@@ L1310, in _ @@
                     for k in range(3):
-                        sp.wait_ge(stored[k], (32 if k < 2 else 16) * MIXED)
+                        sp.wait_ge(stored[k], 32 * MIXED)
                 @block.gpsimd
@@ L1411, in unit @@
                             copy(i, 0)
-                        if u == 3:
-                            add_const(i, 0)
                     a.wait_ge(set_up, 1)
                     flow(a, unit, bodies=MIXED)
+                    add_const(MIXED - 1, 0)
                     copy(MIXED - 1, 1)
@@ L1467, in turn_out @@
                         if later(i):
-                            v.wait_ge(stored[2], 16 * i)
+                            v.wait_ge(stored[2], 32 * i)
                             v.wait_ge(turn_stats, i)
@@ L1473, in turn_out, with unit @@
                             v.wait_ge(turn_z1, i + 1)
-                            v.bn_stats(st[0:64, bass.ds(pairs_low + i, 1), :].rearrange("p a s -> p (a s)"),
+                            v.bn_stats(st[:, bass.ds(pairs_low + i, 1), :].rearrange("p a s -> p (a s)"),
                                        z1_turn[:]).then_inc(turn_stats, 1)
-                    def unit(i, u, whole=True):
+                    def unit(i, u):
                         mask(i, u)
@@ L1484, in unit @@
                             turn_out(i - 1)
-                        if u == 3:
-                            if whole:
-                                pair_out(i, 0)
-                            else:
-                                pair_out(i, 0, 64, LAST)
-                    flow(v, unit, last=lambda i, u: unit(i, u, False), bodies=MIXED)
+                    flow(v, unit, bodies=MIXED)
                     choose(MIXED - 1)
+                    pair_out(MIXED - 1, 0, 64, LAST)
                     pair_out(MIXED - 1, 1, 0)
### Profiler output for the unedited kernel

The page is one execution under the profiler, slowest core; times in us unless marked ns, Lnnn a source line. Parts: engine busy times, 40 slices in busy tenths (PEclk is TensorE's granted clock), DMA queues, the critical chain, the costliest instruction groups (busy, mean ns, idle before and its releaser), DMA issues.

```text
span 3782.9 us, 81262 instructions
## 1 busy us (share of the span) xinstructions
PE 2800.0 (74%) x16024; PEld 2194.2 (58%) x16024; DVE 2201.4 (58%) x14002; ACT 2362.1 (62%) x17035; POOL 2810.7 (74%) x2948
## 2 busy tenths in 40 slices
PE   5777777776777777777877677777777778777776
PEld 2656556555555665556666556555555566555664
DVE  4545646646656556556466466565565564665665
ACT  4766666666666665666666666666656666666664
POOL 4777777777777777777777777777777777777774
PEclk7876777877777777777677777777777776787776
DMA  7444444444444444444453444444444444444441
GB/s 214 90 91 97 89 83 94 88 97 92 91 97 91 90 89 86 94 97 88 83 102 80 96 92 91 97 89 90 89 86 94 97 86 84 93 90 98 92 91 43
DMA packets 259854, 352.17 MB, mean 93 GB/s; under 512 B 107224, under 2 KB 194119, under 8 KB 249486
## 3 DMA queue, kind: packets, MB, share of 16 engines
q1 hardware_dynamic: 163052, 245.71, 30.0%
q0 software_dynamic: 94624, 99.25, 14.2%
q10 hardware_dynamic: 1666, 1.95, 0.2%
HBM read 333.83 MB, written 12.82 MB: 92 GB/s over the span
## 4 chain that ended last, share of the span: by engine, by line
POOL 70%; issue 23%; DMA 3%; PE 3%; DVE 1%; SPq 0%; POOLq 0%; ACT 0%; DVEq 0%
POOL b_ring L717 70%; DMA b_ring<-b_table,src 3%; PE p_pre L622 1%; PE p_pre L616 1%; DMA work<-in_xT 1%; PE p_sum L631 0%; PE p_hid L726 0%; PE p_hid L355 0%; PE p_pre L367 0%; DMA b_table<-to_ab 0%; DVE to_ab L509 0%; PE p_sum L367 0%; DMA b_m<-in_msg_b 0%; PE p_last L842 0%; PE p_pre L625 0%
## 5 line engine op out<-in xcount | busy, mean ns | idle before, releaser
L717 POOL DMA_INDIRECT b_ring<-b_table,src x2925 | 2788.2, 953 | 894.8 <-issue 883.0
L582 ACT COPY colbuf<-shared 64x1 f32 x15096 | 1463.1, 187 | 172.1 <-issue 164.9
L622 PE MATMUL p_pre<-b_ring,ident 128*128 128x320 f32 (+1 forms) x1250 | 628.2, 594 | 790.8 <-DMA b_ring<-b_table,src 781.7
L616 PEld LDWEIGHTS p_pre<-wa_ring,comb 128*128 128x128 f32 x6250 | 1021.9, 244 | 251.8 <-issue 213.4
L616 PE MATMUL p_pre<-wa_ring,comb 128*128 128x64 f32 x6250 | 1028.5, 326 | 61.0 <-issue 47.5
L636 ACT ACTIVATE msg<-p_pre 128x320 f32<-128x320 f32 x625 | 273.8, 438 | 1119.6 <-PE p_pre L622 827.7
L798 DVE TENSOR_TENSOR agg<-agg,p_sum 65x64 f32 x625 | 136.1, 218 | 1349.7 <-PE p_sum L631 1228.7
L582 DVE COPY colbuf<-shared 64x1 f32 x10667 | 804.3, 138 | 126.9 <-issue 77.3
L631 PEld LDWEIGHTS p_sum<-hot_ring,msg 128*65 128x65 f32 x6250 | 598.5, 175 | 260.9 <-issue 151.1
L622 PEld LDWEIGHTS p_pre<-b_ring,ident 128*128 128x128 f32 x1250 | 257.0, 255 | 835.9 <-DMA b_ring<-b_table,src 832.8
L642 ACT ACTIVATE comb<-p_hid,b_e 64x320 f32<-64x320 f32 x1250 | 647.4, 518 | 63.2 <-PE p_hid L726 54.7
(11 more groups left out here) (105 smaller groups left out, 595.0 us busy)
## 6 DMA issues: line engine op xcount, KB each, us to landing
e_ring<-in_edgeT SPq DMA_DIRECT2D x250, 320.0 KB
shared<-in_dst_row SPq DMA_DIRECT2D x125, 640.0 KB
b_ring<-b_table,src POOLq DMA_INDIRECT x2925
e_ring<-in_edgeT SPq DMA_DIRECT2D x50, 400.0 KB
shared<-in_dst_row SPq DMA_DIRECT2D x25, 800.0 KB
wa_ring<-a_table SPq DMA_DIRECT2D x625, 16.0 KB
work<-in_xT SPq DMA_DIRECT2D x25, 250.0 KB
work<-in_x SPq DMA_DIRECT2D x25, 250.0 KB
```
________________________________________
■ **Problem details**
Every line of the listing must be written out again exactly.

■ **Task result**
@@ L1310, in _ @@
                     for k in range(3):
-                        sp.wait_ge(stored[k], (32 if k < 2 else 16) * MIXED)
+                        sp.wait_ge(stored[k], 32 * MIXED)
                 @block.gpsimd
@@ L1411, in unit @@
                             copy(i, 0)
-                        if u == 3:
-                            add_const(i, 0)
                     a.wait_ge(set_up, 1)
                     flow(a, unit, bodies=MIXED)
+                    add_const(MIXED - 1, 0)
                     copy(MIXED - 1, 1)
@@ L1467, in turn_out @@
                         if later(i):
-                            v.wait_ge(stored[2], 16 * i)
+                            v.wait_ge(stored[2], 32 * i)
                             v.wait_ge(turn_stats, i)
@@ L1473, in turn_out, with unit @@
                             v.wait_ge(turn_z1, i + 1)
-                            v.bn_stats(st[0:64, bass.ds(pairs_low + i, 1), :].rearrange("p a s -> p (a s)"),
+                            v.bn_stats(st[:, bass.ds(pairs_low + i, 1), :].rearrange("p a s -> p (a s)"),
                                        z1_turn[:]).then_inc(turn_stats, 1)
-                    def unit(i, u, whole=True):
+                    def unit(i, u):
                         mask(i, u)
@@ L1484, in unit @@
                             turn_out(i - 1)
-                        if u == 3:
-                            if whole:
-                                pair_out(i, 0)
-                            else:
-                                pair_out(i, 0, 64, LAST)
-                    flow(v, unit, last=lambda i, u: unit(i, u, False), bodies=MIXED)
+                    flow(v, unit, bodies=MIXED)
                     choose(MIXED - 1)
+                    pair_out(MIXED - 1, 0, 64, LAST)
                     pair_out(MIXED - 1, 1, 0)
### Profiler output for the unedited kernel

The page is one execution under the profiler, slowest core; times in us unless marked ns, Lnnn a source line. Parts: engine busy times, 40 slices in busy tenths (PEclk is TensorE's granted clock), DMA queues, the critical chain, the costliest instruction groups (busy, mean ns, idle before and its releaser), DMA issues.

```text
span 3782.9 us, 81262 instructions
## 1 busy us (share of the span) xinstructions
PE 2800.0 (74%) x16024; PEld 2194.2 (58%) x16024; DVE 2201.4 (58%) x14002; ACT 2362.1 (62%) x17035; POOL 2810.7 (74%) x2948
## 2 busy tenths in 40 slices
PE   5777777776777777777877677777777778777776
PEld 2656556555555665556666556555555566555664
DVE  4545646646656556556466466565565564665665
ACT  4766666666666665666666666666656666666664
POOL 4777777777777777777777777777777777777774
PEclk7876777877777777777677777777777776787776
DMA  7444444444444444444453444444444444444441
GB/s 214 90 91 97 89 83 94 88 97 92 91 97 91 90 89 86 94 97 88 83 102 80 96 92 91 97 89 90 89 86 94 97 86 84 93 90 98 92 91 43
DMA packets 259854, 352.17 MB, mean 93 GB/s; under 512 B 107224, under 2 KB 194119, under 8 KB 249486
## 3 DMA queue, kind: packets, MB, share of 16 engines
q1 hardware_dynamic: 163052, 245.71, 30.0%
q0 software_dynamic: 94624, 99.25, 14.2%
q10 hardware_dynamic: 1666, 1.95, 0.2%
HBM read 333.83 MB, written 12.82 MB: 92 GB/s over the span
## 4 chain that ended last, share of the span: by engine, by line
POOL 70%; issue 23%; DMA 3%; PE 3%; DVE 1%; SPq 0%; POOLq 0%; ACT 0%; DVEq 0%
POOL b_ring L717 70%; DMA b_ring<-b_table,src 3%; PE p_pre L622 1%; PE p_pre L616 1%; DMA work<-in_xT 1%; PE p_sum L631 0%; PE p_hid L726 0%; PE p_hid L355 0%; PE p_pre L367 0%; DMA b_table<-to_ab 0%; DVE to_ab L509 0%; PE p_sum L367 0%; DMA b_m<-in_msg_b 0%; PE p_last L842 0%; PE p_pre L625 0%
## 5 line engine op out<-in xcount | busy, mean ns | idle before, releaser
L717 POOL DMA_INDIRECT b_ring<-b_table,src x2925 | 2788.2, 953 | 894.8 <-issue 883.0
L582 ACT COPY colbuf<-shared 64x1 f32 x15096 | 1463.1, 187 | 172.1 <-issue 164.9
L622 PE MATMUL p_pre<-b_ring,ident 128*128 128x320 f32 (+1 forms) x1250 | 628.2, 594 | 790.8 <-DMA b_ring<-b_table,src 781.7
L616 PEld LDWEIGHTS p_pre<-wa_ring,comb 128*128 128x128 f32 x6250 | 1021.9, 244 | 251.8 <-issue 213.4
L616 PE MATMUL p_pre<-wa_ring,comb 128*128 128x64 f32 x6250 | 1028.5, 326 | 61.0 <-issue 47.5
L636 ACT ACTIVATE msg<-p_pre 128x320 f32<-128x320 f32 x625 | 273.8, 438 | 1119.6 <-PE p_pre L622 827.7
L798 DVE TENSOR_TENSOR agg<-agg,p_sum 65x64 f32 x625 | 136.1, 218 | 1349.7 <-PE p_sum L631 1228.7
L582 DVE COPY colbuf<-shared 64x1 f32 x10667 | 804.3, 138 | 126.9 <-issue 77.3
L631 PEld LDWEIGHTS p_sum<-hot_ring,msg 128*65 128x65 f32 x6250 | 598.5, 175 | 260.9 <-issue 151.1
L622 PEld LDWEIGHTS p_pre<-b_ring,ident 128*128 128x128 f32 x1250 | 257.0, 255 | 835.9 <-DMA b_ring<-b_table,src 832.8
L642 ACT ACTIVATE comb<-p_hid,b_e 64x320 f32<-64x320 f32 x1250 | 647.4, 518 | 63.2 <-PE p_hid L726 54.7
(11 more groups left out here) (105 smaller groups left out, 595.0 us busy)
## 6 DMA issues: line engine op xcount, KB each, us to landing
e_ring<-in_edgeT SPq DMA_DIRECT2D x250, 320.0 KB
shared<-in_dst_row SPq DMA_DIRECT2D x125, 640.0 KB
b_ring<-b_table,src POOLq DMA_INDIRECT x2925
e_ring<-in_edgeT SPq DMA_DIRECT2D x50, 400.0 KB
shared<-in_dst_row SPq DMA_DIRECT2D x25, 800.0 KB
wa_ring<-a_table SPq DMA_DIRECT2D x625, 16.0 KB
work<-in_xT SPq DMA_DIRECT2D x25, 250.0 KB
work<-in_x SPq DMA_DIRECT2D x25, 250.0 KB
```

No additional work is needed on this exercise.